The API builder is designed to work with Claudia, and add minimal overhead to client projects.

Join the chat at https://gitter.im/claudiajs/claudia

API definition syntax

An instance of the Claudia API Builder should be used as the module export from your API module. You can create a new API simply by instantiating a new ApiBuilder, then defining HTTP handlers for paths by calling .get, .put, and .post. For example, the following snippet creates a single handler for a GET call to /greet, responding with a parameterised message:

var ApiBuilder = require('claudia-api-builder'),
	api = new ApiBuilder(),
	superb = require('superb');

module.exports = api;

api.get('/greet', function (request) {
	return request.queryString.name + ' is ' + superb();
});

For a more detailed example, see the Web API Example project.

The Request Object

Claudia will automatically bundle all the parameters and pass it to your handler, so you do not have to define request and response models. The request object passed to your handler contains the following properties:

  • queryString: a key-value map of query string arguments
  • env: a key-value map of the API Gateway stage variables (useful for storing resource identifiers and access keys)
  • headers: a key-value map of all the HTTP headers posted by the client
  • post: in case of a FORM post (application/x-form-www-urlencoded), a key-value map of the values posted
  • body: in case of an application/json POST or PUT, the body of the request, parsed as a JSON object

Responding to requests

You can either respond synchronously (just return a value, as above), or respond with a Promise. In that case, the lambda function will wait until the Promise resolves or rejects before responding. Please note that AWS currently uses Node.js 0.10.36, which does not include the standard Promise library, so you need to include a third party one. API Builder just checks for the .then method, so it should work with any A+ Promise library.

Customising response codes and content types

By default, Claudia.js uses 500 as the HTTP response code for all errors, and 200 for successful operations. The application/json content type is default for both successes and failures. You can change all that by using the optional third argument to handler definition methods. All keys are optional, and the structure is:

  • error: a number or a key-value map. If a number is specified, it will be used as the HTTP response code.
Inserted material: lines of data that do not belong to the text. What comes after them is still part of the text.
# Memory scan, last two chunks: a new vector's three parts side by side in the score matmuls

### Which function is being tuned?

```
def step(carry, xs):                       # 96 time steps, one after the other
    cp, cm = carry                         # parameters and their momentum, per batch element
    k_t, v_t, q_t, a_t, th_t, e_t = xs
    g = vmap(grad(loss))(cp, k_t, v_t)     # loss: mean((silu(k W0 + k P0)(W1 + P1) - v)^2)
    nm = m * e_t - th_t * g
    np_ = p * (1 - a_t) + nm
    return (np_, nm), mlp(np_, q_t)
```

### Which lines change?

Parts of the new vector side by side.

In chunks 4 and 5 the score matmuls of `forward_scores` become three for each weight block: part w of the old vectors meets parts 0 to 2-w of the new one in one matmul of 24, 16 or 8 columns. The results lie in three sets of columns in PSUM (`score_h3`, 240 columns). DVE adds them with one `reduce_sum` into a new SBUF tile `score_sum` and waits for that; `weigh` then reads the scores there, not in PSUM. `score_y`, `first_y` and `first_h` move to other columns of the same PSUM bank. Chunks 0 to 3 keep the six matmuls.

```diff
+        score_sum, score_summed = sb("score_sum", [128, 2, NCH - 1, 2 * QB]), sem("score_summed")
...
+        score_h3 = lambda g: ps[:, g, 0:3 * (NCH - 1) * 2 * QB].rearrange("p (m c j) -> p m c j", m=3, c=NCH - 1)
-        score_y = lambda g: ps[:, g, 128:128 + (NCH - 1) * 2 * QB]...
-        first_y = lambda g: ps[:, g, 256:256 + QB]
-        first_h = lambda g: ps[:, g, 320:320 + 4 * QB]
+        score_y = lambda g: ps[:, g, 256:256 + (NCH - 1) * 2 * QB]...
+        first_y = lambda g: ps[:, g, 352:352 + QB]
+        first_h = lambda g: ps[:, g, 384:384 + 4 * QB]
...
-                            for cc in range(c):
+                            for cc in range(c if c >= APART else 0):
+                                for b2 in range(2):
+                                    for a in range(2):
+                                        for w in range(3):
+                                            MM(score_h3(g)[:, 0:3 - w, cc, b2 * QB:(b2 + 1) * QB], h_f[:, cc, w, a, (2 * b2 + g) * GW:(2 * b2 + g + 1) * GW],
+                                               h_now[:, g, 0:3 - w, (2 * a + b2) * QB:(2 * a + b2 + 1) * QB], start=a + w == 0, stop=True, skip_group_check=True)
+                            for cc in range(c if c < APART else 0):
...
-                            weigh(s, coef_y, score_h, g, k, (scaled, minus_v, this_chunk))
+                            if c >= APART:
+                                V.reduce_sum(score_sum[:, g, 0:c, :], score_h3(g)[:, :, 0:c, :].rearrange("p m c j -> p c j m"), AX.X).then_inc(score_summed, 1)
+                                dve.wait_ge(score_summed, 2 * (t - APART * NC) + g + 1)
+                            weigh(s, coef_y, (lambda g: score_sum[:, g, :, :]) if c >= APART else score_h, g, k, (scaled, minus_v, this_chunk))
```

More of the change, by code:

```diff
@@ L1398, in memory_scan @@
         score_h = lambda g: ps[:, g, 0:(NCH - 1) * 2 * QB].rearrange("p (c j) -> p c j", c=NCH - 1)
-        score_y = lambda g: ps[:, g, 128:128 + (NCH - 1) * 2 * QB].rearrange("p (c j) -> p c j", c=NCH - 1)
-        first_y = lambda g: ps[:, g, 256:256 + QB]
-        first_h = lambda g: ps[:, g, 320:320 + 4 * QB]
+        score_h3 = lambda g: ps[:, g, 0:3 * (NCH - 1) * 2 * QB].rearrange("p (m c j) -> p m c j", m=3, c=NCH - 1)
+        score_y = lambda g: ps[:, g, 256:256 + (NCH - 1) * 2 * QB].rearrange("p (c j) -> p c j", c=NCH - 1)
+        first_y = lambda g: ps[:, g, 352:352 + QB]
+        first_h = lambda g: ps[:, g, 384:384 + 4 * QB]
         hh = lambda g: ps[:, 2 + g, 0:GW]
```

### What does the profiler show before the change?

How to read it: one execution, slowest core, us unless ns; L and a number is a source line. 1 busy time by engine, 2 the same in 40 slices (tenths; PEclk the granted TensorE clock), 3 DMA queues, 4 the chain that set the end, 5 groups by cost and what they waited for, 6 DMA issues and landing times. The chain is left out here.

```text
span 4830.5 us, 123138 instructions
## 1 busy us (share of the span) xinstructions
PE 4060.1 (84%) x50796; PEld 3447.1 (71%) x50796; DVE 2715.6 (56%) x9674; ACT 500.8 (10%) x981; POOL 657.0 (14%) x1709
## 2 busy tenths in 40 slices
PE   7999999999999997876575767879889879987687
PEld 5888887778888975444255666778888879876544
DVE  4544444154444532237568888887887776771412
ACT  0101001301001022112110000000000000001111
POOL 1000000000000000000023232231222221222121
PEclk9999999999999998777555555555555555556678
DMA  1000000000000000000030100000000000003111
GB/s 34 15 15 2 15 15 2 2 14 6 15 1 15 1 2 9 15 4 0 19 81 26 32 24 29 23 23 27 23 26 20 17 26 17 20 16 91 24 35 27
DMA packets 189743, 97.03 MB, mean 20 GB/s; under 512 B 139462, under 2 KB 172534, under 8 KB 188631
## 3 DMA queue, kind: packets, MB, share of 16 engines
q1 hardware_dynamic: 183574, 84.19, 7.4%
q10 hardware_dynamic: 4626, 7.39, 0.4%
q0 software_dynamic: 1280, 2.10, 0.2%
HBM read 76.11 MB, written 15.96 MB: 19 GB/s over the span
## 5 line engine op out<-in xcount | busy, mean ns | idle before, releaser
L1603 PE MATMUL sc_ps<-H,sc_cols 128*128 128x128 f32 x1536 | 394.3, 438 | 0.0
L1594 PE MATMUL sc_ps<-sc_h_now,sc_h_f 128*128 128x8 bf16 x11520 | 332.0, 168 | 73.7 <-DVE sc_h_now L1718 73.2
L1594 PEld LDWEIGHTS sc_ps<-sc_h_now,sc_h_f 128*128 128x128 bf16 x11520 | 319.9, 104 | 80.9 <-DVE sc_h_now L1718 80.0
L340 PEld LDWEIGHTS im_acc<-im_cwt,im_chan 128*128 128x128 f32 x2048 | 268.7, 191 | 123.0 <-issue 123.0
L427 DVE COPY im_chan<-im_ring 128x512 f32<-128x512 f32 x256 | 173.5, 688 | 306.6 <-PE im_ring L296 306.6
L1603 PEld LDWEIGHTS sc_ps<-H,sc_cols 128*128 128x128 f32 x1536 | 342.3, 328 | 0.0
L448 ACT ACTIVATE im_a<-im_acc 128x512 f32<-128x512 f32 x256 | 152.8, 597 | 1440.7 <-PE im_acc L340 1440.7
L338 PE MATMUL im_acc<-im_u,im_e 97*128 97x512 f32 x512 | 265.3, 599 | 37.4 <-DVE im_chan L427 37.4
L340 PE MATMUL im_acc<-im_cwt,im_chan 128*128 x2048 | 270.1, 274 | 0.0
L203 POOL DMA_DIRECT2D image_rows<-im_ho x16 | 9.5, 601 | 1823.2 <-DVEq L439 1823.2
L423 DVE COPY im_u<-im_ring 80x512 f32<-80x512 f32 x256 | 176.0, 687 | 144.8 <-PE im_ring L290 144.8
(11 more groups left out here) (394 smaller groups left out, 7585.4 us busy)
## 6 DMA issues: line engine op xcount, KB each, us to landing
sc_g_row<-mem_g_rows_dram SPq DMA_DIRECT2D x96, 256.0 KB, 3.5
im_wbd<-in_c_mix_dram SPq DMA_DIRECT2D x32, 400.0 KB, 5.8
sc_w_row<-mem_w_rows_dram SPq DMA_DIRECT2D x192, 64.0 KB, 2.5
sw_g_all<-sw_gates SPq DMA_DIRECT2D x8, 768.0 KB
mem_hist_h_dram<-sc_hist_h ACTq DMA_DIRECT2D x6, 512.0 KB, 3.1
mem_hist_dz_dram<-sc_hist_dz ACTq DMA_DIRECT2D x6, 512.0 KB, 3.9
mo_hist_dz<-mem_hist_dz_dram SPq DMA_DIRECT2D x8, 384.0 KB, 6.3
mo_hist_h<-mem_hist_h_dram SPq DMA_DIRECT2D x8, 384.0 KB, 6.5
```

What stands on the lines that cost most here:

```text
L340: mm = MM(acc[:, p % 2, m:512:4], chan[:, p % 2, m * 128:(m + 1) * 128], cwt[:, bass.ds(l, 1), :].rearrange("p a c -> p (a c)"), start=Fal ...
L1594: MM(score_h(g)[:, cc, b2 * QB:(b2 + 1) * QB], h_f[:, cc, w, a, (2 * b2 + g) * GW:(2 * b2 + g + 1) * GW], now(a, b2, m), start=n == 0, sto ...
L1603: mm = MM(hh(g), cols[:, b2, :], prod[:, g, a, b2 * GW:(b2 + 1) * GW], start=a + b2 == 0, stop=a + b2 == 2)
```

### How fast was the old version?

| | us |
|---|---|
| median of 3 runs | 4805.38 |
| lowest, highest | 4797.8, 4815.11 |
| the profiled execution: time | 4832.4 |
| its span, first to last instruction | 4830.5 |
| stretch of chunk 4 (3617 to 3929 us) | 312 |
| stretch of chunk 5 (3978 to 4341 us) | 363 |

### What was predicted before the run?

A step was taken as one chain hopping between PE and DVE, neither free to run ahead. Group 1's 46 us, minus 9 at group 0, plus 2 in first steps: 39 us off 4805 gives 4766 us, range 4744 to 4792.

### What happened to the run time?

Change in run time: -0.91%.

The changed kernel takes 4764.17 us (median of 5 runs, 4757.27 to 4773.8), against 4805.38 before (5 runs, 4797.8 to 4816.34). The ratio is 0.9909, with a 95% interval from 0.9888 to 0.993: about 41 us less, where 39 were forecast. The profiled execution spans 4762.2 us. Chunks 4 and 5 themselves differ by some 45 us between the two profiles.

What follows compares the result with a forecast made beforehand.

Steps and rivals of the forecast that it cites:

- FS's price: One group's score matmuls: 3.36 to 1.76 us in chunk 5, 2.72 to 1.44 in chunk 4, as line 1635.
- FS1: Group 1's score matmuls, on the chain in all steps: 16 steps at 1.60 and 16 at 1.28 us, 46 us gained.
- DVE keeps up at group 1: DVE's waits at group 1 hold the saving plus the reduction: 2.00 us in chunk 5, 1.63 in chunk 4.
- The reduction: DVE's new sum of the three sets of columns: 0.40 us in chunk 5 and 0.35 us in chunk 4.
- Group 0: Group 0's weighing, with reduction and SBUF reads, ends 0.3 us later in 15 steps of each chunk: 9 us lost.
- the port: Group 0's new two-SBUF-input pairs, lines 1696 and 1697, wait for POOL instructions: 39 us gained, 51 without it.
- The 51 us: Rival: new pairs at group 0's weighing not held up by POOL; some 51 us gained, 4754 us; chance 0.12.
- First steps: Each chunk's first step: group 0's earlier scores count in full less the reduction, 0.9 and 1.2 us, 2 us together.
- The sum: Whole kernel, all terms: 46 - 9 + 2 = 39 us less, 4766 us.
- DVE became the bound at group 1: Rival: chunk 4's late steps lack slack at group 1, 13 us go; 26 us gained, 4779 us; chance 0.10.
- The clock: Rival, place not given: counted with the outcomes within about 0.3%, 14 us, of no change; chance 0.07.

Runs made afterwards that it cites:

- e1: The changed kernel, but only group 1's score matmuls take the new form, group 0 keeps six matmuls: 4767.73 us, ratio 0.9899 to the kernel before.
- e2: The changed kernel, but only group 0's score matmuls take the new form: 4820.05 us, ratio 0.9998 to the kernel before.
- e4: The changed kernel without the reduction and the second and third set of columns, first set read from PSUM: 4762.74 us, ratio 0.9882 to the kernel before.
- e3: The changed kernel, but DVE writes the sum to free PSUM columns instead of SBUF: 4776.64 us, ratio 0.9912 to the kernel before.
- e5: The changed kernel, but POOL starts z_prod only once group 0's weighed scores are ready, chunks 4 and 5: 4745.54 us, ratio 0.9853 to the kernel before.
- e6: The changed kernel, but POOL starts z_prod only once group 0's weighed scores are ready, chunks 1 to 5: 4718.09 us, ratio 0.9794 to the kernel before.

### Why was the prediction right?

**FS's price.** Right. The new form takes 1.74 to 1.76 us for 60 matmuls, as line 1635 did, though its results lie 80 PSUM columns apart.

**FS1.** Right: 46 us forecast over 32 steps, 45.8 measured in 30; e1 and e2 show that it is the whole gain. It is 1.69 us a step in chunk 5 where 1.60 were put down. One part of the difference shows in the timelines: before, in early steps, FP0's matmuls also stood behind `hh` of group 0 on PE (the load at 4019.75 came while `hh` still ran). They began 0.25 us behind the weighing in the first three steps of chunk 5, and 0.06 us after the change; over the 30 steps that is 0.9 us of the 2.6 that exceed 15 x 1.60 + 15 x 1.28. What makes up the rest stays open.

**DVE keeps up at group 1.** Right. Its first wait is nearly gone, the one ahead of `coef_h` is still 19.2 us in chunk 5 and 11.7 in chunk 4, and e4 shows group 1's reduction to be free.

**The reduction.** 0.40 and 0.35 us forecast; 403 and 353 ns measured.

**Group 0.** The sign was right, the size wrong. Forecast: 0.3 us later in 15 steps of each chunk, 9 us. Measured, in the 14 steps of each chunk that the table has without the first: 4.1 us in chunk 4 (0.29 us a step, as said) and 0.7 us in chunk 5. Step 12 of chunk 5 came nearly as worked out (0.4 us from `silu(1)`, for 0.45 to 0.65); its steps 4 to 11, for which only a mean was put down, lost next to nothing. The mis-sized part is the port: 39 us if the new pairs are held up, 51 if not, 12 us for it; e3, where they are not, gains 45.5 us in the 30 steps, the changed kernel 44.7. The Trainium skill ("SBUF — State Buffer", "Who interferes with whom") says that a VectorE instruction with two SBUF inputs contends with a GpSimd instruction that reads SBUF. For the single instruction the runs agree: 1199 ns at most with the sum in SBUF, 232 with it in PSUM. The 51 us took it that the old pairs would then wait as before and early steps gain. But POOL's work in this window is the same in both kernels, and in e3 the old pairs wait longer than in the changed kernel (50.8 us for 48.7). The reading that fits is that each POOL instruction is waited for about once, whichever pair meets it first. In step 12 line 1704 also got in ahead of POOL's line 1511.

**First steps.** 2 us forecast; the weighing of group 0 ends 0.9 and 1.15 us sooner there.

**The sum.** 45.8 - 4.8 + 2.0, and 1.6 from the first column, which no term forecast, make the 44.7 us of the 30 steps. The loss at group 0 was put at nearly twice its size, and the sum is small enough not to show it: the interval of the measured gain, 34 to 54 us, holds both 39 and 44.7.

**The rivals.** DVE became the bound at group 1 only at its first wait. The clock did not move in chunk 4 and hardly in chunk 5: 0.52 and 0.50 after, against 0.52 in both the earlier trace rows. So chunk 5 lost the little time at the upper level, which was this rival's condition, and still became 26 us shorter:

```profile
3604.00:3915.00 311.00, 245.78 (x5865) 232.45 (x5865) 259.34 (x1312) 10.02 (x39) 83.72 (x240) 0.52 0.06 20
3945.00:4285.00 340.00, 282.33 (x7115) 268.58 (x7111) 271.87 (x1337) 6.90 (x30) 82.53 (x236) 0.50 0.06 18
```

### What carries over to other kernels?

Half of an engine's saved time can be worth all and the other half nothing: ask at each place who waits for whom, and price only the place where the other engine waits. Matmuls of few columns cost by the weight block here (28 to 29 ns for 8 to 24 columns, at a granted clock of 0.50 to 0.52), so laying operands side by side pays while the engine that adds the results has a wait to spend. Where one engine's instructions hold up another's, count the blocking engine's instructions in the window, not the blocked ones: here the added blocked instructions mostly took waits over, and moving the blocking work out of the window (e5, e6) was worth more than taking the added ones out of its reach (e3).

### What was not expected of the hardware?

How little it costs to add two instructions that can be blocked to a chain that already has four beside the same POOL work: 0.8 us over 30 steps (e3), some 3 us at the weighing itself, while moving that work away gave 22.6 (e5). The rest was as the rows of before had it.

If a key-value map is specified, it should have the following keys:
    • code: HTTP response code
    • contentType: the content type of the response
  • success: a number or a key-value map. If a number is specified, it will be used as the HTTP response code. If a key-value map is specified, it should have the following keys:
    • code: HTTP response code
    • contentType: the content type of the response

These special rules apply to content types and codes:

  • When the error content type is text/plain or text/html, only the error message is sent back in the body, not the entire error structure.
  • When the error content type is application/json, the entire error structure is sent back with the response.
  • When the response type is application/json, the response is JSON-encoded. So if you just send back a string, it will have quotes around it.
  • When the response type is text/plain, text/xml, text/html or application/xml, the response is sent back without JSON encoding (so no extra quotes).
  • In case of 3xx response codes for success, the response goes into the Location header, so you can easily create HTTP redirects.

To see these options in action, see the Serving HTML Example project.